当社子会社のSosei R&D Ltd.はNVA237(一般名:glycopyrrolate、長時間作用性ムスカリン拮抗作用)を、慢性閉塞性肺疾患(COPD)治療のための長時間作用性気管支拡張剤(LAMA)として開発すべく、ベクチュラ社(Vectura Group plc、英国)と共同開発契約を締結いたしました。NVA237は吸入投与により気道のムスカリン受容体に結合し、持続的な気管支拡張作用を発揮します。その有効性は24時間以上持続すると考えられ、1日1回投与製剤として開発されています。NVA237の活性成分は、呼吸器疾患以外の適応症で既に承認、上市されており、その有効性、安全性は良く知られています。

健常人を対象とした第I相臨床試験では、経肺(吸入)投与後NVA237の血中移行率は低く、吸収された薬剤は速やかに消失されることが確認されました。慢性閉塞性肺疾患と喘息の患者を対象に行った2つの予備的な臨床試験で、NVA237の優れた気管支拡張作用と、1日1回投与を支持する持続的な有効性が確認されました。また、慢性閉塞性肺疾患の患者を対象に行われた前期第II相臨床試験では、気管支拡張作用に基づく統計学的に有意な臨床的改善効果が24時間以上にわたって認められ、さらに高い忍容性も示されました。

2005年4月、当社とベクチュラ社はノバルティス社(スイス)にNVA237及びQVA149の全世界の独占的開発・販売権を導出し、以来両剤の開発はノバルティス社により進められています。

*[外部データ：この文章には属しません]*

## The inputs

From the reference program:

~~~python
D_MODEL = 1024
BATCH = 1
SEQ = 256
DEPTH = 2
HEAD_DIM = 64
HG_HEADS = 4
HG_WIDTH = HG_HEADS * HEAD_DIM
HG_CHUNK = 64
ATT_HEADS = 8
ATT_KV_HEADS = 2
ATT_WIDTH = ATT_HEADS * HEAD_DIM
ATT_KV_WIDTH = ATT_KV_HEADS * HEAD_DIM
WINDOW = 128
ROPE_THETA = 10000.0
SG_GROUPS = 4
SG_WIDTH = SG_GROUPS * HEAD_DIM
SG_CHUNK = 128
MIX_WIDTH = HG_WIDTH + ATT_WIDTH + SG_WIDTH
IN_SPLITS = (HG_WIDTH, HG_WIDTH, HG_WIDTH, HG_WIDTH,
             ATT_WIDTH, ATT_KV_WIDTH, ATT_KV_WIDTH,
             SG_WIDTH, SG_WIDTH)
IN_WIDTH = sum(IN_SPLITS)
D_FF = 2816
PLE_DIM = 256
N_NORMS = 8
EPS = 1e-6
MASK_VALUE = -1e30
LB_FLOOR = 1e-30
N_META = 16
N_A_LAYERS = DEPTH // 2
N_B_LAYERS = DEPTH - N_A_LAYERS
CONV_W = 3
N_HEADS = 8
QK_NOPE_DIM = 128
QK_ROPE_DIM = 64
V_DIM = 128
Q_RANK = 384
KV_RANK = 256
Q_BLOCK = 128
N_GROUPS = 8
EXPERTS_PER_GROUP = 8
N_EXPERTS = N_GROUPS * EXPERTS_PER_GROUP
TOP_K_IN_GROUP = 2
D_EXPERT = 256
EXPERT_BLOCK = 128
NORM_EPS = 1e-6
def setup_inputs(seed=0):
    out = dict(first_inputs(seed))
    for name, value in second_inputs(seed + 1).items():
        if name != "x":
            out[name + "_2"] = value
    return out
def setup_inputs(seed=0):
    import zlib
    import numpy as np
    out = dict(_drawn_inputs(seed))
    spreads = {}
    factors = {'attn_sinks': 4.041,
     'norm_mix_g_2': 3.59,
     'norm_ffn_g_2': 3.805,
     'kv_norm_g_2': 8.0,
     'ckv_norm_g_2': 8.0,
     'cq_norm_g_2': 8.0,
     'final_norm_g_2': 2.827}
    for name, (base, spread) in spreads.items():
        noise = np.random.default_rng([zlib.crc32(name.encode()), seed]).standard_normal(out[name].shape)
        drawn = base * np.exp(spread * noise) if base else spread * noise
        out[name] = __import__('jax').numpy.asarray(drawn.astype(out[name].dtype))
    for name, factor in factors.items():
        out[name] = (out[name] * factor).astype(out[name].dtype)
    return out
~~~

2008年10月、ベルリンで開催された欧州呼吸器学会(ERS)において、ノバルティス社は後期第II相臨床試験が良好な結果で終了したことを発表しました。その発表ではNVA237の24時間にわたる気管支拡張作用が示され、チオトロピウム(競合品Spiriva®の成分名)と同等の有効性および、より早い効果発現の可能性が示唆されました。同時に、高い安全性が示され、忍容性も良好、臨床的に問題となる心血管系所見は認められませんでした。

さらに、2009年6月から実施されてきたNVA237の第III相臨床試験のGLOW1、GLOW2及びGLOW3試験の優れた結果を受け、ノバルティス社は2011年9月欧州において、さらに同年11月日本において承認申請を行ったと公表いたしました。

なお、同社はNVA237を2012年に上市する予定と発表しております。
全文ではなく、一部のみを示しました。